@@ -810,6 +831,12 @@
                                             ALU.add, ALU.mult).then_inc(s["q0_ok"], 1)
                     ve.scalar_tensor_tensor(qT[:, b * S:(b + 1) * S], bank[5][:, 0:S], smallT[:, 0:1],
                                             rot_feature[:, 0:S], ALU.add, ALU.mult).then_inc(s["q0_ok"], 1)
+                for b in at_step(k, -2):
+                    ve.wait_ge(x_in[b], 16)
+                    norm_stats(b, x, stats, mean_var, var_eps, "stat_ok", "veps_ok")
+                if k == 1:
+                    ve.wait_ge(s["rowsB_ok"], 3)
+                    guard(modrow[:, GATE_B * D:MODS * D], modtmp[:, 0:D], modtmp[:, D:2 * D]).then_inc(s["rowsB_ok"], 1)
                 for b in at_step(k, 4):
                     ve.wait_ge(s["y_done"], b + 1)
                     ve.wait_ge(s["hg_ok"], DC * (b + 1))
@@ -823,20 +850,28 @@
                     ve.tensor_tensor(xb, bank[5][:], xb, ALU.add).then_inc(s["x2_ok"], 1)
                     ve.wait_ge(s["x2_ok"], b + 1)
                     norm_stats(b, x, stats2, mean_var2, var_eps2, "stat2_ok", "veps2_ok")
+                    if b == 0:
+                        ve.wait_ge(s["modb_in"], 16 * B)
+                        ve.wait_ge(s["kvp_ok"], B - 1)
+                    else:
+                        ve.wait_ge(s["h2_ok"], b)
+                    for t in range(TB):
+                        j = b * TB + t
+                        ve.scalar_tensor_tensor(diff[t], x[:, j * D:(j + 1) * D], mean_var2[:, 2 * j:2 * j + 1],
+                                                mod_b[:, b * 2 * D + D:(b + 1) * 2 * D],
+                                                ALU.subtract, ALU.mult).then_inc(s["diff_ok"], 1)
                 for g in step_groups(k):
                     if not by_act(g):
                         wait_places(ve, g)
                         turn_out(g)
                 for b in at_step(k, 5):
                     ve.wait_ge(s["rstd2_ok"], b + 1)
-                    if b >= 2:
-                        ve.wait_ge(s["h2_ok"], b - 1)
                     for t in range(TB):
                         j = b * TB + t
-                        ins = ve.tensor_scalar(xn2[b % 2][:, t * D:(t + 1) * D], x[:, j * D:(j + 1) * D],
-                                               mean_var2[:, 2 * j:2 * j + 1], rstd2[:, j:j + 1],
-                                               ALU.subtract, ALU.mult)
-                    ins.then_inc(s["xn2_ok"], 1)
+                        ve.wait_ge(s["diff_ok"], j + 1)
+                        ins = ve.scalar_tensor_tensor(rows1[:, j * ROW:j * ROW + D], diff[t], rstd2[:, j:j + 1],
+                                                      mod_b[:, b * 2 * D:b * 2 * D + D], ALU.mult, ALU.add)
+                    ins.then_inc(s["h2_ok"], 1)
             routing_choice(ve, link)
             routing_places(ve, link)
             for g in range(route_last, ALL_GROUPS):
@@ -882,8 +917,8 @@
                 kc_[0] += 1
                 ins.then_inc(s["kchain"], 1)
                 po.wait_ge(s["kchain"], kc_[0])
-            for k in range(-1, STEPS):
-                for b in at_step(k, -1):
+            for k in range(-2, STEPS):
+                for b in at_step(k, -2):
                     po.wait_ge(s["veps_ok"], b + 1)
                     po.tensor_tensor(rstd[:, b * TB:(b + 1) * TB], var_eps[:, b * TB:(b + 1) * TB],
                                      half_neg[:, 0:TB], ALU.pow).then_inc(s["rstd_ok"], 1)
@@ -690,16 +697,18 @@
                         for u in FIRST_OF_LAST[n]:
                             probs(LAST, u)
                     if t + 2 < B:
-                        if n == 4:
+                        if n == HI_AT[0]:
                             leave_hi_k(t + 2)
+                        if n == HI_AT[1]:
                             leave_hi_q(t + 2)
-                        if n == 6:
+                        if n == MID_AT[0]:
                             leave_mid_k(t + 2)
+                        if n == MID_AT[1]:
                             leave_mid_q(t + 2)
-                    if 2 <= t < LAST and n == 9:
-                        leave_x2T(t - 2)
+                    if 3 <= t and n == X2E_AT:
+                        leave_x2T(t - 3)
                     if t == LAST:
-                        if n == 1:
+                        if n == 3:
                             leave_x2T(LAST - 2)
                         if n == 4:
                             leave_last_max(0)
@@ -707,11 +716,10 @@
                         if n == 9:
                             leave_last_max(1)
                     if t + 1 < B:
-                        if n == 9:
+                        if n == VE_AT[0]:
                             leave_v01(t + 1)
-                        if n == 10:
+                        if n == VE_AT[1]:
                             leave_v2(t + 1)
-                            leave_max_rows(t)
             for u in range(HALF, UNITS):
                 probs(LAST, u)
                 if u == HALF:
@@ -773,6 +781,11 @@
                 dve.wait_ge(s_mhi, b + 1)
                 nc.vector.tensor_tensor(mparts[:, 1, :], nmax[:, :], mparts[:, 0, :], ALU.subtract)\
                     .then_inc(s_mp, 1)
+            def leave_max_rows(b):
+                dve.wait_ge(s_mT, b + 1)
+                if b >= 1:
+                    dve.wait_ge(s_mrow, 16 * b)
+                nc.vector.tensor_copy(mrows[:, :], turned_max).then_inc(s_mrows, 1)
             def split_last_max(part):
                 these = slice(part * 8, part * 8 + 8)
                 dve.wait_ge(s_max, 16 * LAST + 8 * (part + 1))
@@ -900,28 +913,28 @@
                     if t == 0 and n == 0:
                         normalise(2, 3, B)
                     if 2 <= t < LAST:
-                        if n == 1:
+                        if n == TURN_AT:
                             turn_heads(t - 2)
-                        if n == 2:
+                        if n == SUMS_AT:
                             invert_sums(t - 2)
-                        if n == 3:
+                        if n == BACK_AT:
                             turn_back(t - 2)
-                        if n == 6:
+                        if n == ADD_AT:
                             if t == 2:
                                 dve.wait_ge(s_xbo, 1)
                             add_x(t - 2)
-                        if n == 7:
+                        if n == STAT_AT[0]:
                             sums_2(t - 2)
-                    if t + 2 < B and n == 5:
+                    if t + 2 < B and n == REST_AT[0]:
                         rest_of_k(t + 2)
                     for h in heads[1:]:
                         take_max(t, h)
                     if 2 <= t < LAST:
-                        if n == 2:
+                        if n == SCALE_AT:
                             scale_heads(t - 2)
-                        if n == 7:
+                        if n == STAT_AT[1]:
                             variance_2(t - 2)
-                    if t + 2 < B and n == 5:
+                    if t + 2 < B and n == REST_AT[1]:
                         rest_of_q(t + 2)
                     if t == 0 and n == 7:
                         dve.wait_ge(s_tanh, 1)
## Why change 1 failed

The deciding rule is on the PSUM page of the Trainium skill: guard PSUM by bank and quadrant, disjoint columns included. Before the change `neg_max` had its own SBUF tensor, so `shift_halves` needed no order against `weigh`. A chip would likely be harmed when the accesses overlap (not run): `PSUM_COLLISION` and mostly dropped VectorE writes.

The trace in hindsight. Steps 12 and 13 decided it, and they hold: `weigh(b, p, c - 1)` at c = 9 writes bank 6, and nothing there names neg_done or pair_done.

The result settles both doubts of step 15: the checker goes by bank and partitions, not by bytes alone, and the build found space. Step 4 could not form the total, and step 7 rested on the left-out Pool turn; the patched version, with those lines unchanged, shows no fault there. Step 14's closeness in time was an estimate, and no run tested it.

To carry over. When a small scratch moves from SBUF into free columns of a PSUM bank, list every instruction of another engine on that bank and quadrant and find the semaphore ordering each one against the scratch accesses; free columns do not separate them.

+++

Each entry above should be restated exactly as supplied.

● **YOUR SOLUTION**:
@@ -810,6 +831,12 @@
                                             ALU.add, ALU.mult).then_inc(s["q0_ok"], 1)
                     ve.scalar_tensor_tensor(qT[:, b * S:(b + 1) * S], bank[5][:, 0:S], smallT[:, 0:1],
                                             rot_feature[:, 0:S], ALU.add, ALU.mult).then_inc(s["q0_ok"], 1)
+                for b in at_step(k, -2):
+                    ve.wait_ge(x_in[b], 16)
+                    norm_stats(b, x, stats, mean_var, var_eps, "stat_ok", "veps_ok")
+                if k == 1:
+                    ve.wait_ge(s["rowsB_ok"], 3)
+                    guard(modrow[:, GATE_B * D:MODS * D], modtmp[:, 0:D], modtmp[:, D:2 * D]).then_inc(s["rowsB_ok"], 1)
                 for b in at_step(k, 4):
                     ve.wait_ge(s["y_done"], b + 1)
                     ve.wait_ge(s["hg_ok"], DC * (b + 1))
@@ -823,20 +850,28 @@
                     ve.tensor_tensor(xb, bank[5][:], xb, ALU.add).then_inc(s["x2_ok"], 1)
                     ve.wait_ge(s["x2_ok"], b + 1)
                     norm_stats(b, x, stats2, mean_var2, var_eps2, "stat2_ok", "veps2_ok")
+                    if b == 0:
+                        ve.wait_ge(s["modb_in"], 16 * B)
+                        ve.wait_ge(s["kvp_ok"], B - 1)
+                    else:
+                        ve.wait_ge(s["h2_ok"], b)
+                    for t in range(TB):
+                        j = b * TB + t
+                        ve.scalar_tensor_tensor(diff[t], x[:, j * D:(j + 1) * D], mean_var2[:, 2 * j:2 * j + 1],
+                                                mod_b[:, b * 2 * D + D:(b + 1) * 2 * D],
+                                                ALU.subtract, ALU.mult).then_inc(s["diff_ok"], 1)
                 for g in step_groups(k):
                     if not by_act(g):
                         wait_places(ve, g)
                         turn_out(g)
                 for b in at_step(k, 5):
                     ve.wait_ge(s["rstd2_ok"], b + 1)
-                    if b >= 2:
-                        ve.wait_ge(s["h2_ok"], b - 1)
                     for t in range(TB):
                         j = b * TB + t
-                        ins = ve.tensor_scalar(xn2[b % 2][:, t * D:(t + 1) * D], x[:, j * D:(j + 1) * D],
-                                               mean_var2[:, 2 * j:2 * j + 1], rstd2[:, j:j + 1],
-                                               ALU.subtract, ALU.mult)
-                    ins.then_inc(s["xn2_ok"], 1)
+                        ve.wait_ge(s["diff_ok"], j + 1)
+                        ins = ve.scalar_tensor_tensor(rows1[:, j * ROW:j * ROW + D], diff[t], rstd2[:, j:j + 1],
+                                                      mod_b[:, b * 2 * D:b * 2 * D + D], ALU.mult, ALU.add)
+                    ins.then_inc(s["h2_ok"], 1)
             routing_choice(ve, link)
             routing_places(ve, link)
             for g in range(route_last, ALL_GROUPS):
@@ -882,8 +917,8 @@
                 kc_[0] += 1
                 ins.then_inc(s["kchain"], 1)
                 po.wait_ge(s["kchain"], kc_[0])
-            for k in range(-1, STEPS):
-                for b in at_step(k, -1):
+            for k in range(-2, STEPS):
+                for b in at_step(k, -2):
                     po.wait_ge(s["veps_ok"], b + 1)
                     po.tensor_tensor(rstd[:, b * TB:(b + 1) * TB], var_eps[:, b * TB:(b + 1) * TB],
                                      half_neg[:, 0:TB], ALU.pow).then_inc(s["rstd_ok"], 1)
@@ -690,16 +697,18 @@
                         for u in FIRST_OF_LAST[n]:
                             probs(LAST, u)
                     if t + 2 < B:
-                        if n == 4:
+                        if n == HI_AT[0]:
                             leave_hi_k(t + 2)
+                        if n == HI_AT[1]:
                             leave_hi_q(t + 2)
-                        if n == 6:
+                        if n == MID_AT[0]:
                             leave_mid_k(t + 2)
+                        if n == MID_AT[1]:
                             leave_mid_q(t + 2)
-                    if 2 <= t < LAST and n == 9:
-                        leave_x2T(t - 2)
+                    if 3 <= t and n == X2E_AT:
+                        leave_x2T(t - 3)
                     if t == LAST:
-                        if n == 1:
+                        if n == 3:
                             leave_x2T(LAST - 2)
                         if n == 4:
                             leave_last_max(0)
@@ -707,11 +716,10 @@
                         if n == 9:
                             leave_last_max(1)
                     if t + 1 < B:
-                        if n == 9:
+                        if n == VE_AT[0]:
                             leave_v01(t + 1)
-                        if n == 10:
+                        if n == VE_AT[1]:
                             leave_v2(t + 1)
-                            leave_max_rows(t)
             for u in range(HALF, UNITS):
                 probs(LAST, u)
                 if u == HALF:
@@ -773,6 +781,11 @@
                 dve.wait_ge(s_mhi, b + 1)
                 nc.vector.tensor_tensor(mparts[:, 1, :], nmax[:, :], mparts[:, 0, :], ALU.subtract)\
                     .then_inc(s_mp, 1)
+            def leave_max_rows(b):
+                dve.wait_ge(s_mT, b + 1)
+                if b >= 1:
+                    dve.wait_ge(s_mrow, 16 * b)
+                nc.vector.tensor_copy(mrows[:, :], turned_max).then_inc(s_mrows, 1)
             def split_last_max(part):
                 these = slice(part * 8, part * 8 + 8)
                 dve.wait_ge(s_max, 16 * LAST + 8 * (part + 1))
@@ -900,28 +913,28 @@
                     if t == 0 and n == 0:
                         normalise(2, 3, B)
                     if 2 <= t < LAST:
-                        if n == 1:
+                        if n == TURN_AT:
                             turn_heads(t - 2)
-                        if n == 2:
+                        if n == SUMS_AT:
                             invert_sums(t - 2)
-                        if n == 3:
+                        if n == BACK_AT:
                             turn_back(t - 2)
-                        if n == 6:
+                        if n == ADD_AT:
                             if t == 2:
                                 dve.wait_ge(s_xbo, 1)
                             add_x(t - 2)
-                        if n == 7:
+                        if n == STAT_AT[0]:
                             sums_2(t - 2)
-                    if t + 2 < B and n == 5:
+                    if t + 2 < B and n == REST_AT[0]:
                         rest_of_k(t + 2)
                     for h in heads[1:]:
                         take_max(t, h)
                     if 2 <= t < LAST:
-                        if n == 2:
+                        if n == SCALE_AT:
                             scale_heads(t - 2)
-                        if n == 7:
+                        if n == STAT_AT[1]:
                             variance_2(t - 2)
-                    if t + 2 < B and n == 5:
+                    if t + 2 < B and n == REST_AT[1]:
                         rest_of_q(t + 2)
                     if t == 0 and n == 7:
                         dve.wait_ge(s_tanh, 1)
## Why change 1 failed

The deciding rule is on the PSUM page of the Trainium skill: guard PSUM by bank and quadrant, disjoint columns included. Before the change `neg_max` had its own SBUF tensor, so `shift_halves` needed no order against `weigh`. A chip would likely be harmed when the accesses overlap (not run): `PSUM_COLLISION` and mostly dropped VectorE writes.

The trace in hindsight. Steps 12 and 13 decided it, and they hold: `weigh(b, p, c - 1)` at c = 9 writes bank 6, and nothing there names neg_done or pair_done.

The result settles both doubts of step 15: the checker goes by bank and partitions, not by bytes alone, and the build found space. Step 4 could not form the total, and step 7 rested on the left-out Pool turn; the patched version, with those lines unchanged, shows no fault there. Step 14's closeness in time was an estimate, and no run tested it.

To carry over. When a small scratch moves from SBUF into free columns of a PSUM bank, list every instruction of another engine on that bank and quadrant and find the semaphore ordering each one against the scratch accesses; free columns do not separate them.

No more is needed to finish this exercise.